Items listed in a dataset
● ● ● ●
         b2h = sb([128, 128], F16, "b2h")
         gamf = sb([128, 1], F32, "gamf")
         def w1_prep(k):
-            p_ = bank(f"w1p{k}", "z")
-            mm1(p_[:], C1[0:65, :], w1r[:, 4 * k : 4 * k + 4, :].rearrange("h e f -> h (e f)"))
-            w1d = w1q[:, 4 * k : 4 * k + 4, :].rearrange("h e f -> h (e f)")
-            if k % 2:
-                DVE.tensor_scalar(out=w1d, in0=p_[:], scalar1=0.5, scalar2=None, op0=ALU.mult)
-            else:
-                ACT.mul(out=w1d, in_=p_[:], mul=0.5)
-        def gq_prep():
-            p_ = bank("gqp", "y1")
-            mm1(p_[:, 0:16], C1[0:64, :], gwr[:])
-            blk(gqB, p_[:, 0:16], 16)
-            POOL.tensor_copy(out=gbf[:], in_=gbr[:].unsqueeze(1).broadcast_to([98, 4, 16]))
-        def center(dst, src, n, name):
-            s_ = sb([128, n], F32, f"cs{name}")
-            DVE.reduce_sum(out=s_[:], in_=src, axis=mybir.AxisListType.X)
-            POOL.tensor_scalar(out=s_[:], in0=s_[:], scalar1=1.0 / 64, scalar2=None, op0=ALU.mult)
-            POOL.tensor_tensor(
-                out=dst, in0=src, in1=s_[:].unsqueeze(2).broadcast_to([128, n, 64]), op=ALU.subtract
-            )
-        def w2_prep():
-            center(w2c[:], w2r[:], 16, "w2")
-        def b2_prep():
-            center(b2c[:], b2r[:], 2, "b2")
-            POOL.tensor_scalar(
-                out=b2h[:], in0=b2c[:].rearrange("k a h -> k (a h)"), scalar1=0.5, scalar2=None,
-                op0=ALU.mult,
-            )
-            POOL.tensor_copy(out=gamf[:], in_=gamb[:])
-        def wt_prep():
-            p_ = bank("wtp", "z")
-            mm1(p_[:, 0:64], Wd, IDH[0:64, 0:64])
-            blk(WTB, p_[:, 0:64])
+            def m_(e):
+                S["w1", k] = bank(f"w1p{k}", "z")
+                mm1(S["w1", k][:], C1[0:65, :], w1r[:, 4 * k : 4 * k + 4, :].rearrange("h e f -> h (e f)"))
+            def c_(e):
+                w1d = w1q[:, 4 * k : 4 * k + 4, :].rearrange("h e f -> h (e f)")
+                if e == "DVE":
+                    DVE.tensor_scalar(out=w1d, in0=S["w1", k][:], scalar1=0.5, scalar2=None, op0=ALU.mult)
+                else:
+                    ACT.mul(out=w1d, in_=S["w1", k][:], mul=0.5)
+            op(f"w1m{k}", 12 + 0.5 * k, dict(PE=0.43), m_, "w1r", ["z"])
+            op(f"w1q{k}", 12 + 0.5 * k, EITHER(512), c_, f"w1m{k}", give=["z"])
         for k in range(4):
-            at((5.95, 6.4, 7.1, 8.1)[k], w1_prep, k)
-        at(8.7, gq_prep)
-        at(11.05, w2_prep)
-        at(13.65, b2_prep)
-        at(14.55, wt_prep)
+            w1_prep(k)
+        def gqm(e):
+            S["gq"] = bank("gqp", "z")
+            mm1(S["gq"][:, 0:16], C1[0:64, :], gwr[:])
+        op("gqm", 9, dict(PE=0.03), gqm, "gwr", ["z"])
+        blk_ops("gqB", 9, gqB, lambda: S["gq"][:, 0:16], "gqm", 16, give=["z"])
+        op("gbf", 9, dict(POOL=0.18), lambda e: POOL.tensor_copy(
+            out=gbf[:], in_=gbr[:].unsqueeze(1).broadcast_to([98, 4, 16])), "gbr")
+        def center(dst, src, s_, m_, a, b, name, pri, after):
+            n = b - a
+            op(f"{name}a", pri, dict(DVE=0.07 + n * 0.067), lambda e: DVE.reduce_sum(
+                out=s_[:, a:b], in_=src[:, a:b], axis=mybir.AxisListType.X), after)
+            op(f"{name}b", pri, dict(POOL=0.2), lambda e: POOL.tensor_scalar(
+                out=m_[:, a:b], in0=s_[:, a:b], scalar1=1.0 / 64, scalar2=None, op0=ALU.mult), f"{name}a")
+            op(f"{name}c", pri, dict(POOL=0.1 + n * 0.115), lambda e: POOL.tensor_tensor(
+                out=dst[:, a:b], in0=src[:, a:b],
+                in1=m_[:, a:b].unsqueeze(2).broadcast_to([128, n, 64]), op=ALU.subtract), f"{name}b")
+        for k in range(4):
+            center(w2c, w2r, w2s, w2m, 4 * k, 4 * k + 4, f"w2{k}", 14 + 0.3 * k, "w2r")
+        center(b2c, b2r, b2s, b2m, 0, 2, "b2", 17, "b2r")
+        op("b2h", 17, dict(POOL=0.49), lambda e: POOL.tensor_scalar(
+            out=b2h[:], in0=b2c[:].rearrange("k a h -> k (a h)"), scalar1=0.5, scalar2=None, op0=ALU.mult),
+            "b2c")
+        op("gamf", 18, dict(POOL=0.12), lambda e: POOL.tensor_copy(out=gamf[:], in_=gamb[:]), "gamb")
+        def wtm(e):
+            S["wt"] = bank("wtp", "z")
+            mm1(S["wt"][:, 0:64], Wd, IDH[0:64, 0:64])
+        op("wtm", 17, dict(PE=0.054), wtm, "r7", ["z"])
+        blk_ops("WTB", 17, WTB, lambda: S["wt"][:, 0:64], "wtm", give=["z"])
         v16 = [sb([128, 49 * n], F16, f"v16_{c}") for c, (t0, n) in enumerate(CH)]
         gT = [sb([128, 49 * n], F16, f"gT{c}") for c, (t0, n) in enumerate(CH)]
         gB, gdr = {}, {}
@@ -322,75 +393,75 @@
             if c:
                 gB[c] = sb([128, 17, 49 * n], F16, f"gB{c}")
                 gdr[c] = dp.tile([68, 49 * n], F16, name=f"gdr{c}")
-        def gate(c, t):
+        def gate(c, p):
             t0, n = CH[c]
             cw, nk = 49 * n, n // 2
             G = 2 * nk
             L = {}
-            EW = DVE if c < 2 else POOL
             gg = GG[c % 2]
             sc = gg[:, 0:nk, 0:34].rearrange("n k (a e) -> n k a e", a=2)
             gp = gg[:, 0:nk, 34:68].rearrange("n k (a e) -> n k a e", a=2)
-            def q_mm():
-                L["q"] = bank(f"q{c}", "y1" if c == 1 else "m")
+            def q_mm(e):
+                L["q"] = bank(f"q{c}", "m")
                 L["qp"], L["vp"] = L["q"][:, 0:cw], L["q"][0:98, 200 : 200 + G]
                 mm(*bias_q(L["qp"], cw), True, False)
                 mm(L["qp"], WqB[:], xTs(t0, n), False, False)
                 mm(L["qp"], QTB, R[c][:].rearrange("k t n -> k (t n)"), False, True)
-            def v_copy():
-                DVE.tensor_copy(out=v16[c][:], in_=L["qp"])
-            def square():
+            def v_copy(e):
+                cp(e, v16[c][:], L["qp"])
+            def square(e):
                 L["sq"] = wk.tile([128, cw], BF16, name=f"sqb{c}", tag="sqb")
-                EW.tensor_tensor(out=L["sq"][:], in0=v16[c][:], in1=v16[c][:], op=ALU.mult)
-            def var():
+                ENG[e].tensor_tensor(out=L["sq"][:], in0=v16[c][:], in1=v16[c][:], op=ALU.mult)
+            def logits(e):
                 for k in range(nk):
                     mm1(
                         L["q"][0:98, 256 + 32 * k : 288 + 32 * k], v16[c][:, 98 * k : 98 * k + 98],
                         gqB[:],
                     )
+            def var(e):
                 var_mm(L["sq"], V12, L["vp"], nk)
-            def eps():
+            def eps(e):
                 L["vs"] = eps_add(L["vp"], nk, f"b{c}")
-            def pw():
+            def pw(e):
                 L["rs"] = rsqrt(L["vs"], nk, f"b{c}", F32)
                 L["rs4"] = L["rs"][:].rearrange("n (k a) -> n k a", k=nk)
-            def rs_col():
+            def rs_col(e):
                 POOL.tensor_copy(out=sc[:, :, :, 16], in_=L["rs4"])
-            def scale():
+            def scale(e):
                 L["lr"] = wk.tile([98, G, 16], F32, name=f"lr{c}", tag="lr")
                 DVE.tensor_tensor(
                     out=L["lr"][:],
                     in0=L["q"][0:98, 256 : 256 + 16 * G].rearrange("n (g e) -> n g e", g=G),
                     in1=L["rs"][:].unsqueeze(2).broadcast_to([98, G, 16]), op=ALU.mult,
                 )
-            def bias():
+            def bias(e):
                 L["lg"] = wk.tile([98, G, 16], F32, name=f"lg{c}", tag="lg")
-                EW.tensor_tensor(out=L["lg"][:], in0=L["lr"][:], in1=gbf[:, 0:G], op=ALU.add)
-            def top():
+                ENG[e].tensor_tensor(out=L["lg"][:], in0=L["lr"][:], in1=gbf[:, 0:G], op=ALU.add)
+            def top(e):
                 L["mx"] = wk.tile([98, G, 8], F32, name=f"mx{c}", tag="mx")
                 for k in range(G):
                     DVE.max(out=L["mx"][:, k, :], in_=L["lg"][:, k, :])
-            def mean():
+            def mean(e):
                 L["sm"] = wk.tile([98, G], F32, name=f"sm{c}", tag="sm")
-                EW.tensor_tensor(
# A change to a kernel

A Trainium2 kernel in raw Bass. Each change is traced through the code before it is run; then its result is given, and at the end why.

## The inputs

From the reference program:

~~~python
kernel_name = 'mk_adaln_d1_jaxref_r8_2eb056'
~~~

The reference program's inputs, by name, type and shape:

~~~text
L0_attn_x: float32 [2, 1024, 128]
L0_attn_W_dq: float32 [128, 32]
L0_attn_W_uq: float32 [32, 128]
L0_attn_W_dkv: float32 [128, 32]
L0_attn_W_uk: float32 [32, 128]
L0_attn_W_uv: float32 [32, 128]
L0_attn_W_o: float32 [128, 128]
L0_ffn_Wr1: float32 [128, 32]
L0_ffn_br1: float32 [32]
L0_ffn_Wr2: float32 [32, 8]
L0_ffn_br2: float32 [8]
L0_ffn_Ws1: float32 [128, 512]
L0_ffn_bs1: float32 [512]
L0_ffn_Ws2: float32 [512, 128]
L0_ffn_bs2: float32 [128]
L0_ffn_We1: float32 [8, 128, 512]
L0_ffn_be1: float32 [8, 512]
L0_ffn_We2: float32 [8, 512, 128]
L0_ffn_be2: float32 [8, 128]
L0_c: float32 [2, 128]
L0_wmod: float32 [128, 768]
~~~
● ● ● ●
** The problem **
Please show, exactly as written, every line above that contains the word "inputs".

** Your solution **
## The inputs
The reference program's inputs, by name, type and shape:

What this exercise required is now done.